About every 2.7 years, we get two full moons or two new moons in a calendar month. A blue moon is the second moon of the month.
In January 2018, we experienced two supermoon occurrences. The first, called a wolf moon, occurred on New Year’s Eve and was followed by another supermoon on January 31 – a rare combination of red and blue moon, thanks to a partial lunar eclipse.
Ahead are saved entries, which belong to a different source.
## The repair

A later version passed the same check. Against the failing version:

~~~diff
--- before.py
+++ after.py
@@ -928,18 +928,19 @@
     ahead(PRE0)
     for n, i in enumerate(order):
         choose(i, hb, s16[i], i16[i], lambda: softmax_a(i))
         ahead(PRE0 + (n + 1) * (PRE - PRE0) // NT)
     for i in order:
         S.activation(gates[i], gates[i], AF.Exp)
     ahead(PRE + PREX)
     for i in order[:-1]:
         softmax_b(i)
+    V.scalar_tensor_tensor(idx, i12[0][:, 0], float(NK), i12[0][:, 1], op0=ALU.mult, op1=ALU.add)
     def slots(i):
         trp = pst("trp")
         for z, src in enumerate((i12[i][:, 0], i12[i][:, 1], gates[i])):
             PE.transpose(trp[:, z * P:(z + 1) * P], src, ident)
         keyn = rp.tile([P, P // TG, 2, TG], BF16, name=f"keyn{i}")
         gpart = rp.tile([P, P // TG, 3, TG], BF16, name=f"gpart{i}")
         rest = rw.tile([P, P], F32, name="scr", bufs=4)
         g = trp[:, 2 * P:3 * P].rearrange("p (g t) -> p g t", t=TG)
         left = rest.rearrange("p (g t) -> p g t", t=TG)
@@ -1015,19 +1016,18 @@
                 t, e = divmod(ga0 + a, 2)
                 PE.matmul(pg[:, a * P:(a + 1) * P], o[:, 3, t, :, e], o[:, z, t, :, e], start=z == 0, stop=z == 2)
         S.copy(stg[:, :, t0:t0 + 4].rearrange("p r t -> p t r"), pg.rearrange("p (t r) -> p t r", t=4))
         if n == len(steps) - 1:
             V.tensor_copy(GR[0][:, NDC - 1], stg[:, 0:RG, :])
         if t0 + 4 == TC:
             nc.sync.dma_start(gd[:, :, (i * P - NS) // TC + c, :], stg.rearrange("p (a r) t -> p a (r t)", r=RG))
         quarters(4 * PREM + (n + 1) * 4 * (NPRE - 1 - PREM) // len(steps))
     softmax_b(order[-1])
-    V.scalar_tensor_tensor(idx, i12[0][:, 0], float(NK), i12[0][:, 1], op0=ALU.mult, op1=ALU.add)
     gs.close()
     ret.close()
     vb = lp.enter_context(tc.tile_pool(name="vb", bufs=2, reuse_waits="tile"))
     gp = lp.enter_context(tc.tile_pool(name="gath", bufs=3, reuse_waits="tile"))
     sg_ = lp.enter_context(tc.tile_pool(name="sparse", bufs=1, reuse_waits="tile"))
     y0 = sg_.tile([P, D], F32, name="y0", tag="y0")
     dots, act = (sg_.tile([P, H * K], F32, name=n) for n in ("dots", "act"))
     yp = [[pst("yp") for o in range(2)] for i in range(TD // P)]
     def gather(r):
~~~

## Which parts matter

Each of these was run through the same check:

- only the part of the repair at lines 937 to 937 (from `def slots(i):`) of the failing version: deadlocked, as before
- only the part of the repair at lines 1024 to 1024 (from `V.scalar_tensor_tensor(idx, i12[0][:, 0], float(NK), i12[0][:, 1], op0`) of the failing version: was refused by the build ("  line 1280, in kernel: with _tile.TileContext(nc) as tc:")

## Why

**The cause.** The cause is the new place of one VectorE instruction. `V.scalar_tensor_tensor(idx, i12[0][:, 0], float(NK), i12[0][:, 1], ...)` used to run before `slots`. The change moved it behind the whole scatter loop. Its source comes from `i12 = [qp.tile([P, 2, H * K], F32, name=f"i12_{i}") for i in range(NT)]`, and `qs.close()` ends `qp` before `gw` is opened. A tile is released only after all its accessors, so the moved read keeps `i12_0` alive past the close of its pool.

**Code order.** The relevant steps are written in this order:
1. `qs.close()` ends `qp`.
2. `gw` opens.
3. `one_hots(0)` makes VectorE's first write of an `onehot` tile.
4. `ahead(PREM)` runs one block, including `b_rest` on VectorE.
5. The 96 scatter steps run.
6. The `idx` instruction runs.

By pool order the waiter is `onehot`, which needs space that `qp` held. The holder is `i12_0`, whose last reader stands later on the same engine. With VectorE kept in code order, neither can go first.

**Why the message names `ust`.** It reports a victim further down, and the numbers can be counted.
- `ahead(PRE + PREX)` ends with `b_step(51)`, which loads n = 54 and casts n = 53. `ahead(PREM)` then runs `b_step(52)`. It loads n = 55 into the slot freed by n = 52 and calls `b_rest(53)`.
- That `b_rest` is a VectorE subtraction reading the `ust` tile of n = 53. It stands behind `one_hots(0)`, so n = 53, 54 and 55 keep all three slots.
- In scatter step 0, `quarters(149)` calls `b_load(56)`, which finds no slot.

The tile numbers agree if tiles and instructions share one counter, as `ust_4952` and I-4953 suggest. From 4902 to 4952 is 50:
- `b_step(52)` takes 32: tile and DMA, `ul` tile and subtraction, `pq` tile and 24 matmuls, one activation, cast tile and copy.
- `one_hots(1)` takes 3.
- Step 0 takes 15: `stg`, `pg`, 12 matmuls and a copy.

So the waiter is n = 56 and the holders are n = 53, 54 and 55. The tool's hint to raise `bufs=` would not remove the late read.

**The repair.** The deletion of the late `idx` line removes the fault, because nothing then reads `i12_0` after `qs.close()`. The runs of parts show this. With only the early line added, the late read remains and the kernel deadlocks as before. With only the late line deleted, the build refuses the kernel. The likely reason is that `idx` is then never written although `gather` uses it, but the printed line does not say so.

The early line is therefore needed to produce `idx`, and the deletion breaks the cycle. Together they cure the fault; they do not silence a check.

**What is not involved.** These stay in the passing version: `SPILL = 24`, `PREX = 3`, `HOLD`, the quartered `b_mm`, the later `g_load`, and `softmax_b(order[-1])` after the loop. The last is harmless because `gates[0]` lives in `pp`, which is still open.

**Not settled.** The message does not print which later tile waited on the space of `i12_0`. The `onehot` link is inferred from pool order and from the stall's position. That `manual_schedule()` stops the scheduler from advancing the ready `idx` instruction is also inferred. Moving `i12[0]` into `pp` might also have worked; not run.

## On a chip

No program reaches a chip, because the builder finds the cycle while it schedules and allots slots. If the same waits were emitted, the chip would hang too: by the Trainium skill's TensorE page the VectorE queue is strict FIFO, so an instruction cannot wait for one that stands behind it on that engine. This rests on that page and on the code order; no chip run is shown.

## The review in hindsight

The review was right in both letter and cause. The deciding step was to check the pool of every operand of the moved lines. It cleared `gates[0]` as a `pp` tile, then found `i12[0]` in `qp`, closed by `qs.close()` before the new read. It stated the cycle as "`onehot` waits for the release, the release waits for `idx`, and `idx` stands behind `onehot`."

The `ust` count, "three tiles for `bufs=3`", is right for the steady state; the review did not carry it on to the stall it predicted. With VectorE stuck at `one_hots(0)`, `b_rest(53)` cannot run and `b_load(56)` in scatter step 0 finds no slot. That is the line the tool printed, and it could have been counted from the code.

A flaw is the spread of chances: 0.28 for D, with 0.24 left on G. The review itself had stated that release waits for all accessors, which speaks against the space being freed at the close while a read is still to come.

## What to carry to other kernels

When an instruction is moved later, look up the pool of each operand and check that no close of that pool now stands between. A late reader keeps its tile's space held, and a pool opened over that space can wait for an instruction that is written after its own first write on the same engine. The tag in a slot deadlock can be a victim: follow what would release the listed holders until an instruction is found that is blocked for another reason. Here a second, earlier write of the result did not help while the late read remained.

What is a Super Moon? This occurs when the Earth’s orbit around the sun is an oval, and the moon’s orbit around the Earth is also. The moon is about 30,000 miles closer to Earth at perigee than at apogee when farther away.
Thus, when the full moon or a new moon coincides with the perigee, it is called a supermoon. A full supermoon appears larger and brighter than usual.
All these different moon names piqued my curiosity: How many names are there?
Well, according to the Old Farmer’s Almanac, each full moon of the month has its own nickname.
“The June full moon — usually the last full moon of spring or the first of summer — is traditionally called the Strawberry Moon,” according to the Almanac.
This name was used by natives to mark the ripening of June strawberries ready to be picked.
In Europe, the wedding traditionally took place in June – hence the alternative term “honeymoon”.
This year’s Strawberry Moon will rise on Thursday evening. And the male moon will arrive on July 4th.
In August, the full moon is called a sturgeon moon, named after the large number of lake sturgeon where the Algonquins, the indigenous people of southern Quebec and eastern Ontario, fished.
The next full moon of the year that falls closest to the autumnal equinox – the first day of autumn – in late September is called the harvest moon.
October is the hunter’s moon.
The beaver moon occurs in November because these large hairy rodents are most actively preparing for winter. Coincidentally, it’s usually the last full moon before the winter solstice – the first day of winter.
December is the cold moon, the longest night of the year.
These full moons generally correspond to the highest and lowest tides of the month.
The maximum tidal range along the central coast can range from over 2 feet below the mean low water mark to over 7 feet above it, for a tidal range of over 9 feet.
California’s longest continuous tide record comes from the San Francisco tide gauge along the Golden Gate, which has recorded tide data since 1854.
The highest tide ever recorded at this location was 8.9 feet on January 27, 1983, and the lowest tide was minus 2.9 feet on December 17, 1933.
The greatest tidal range I know of is in the Bay of Fundy on the east coast of Canada, which can exceed 52 feet.
The highest and lowest tides, hence the greatest tidal range, usually occur in December and January when the Earth is closest to the sun, called perihelion.
After looking at the tide data for this year, I was a little surprised to see the predicted tide reach 6.9ft at 10:04 p.m. Thursday, followed by a low tide of minus 1.8ft at 5:31 a.m. Friday at Port San Luis tide. gauge.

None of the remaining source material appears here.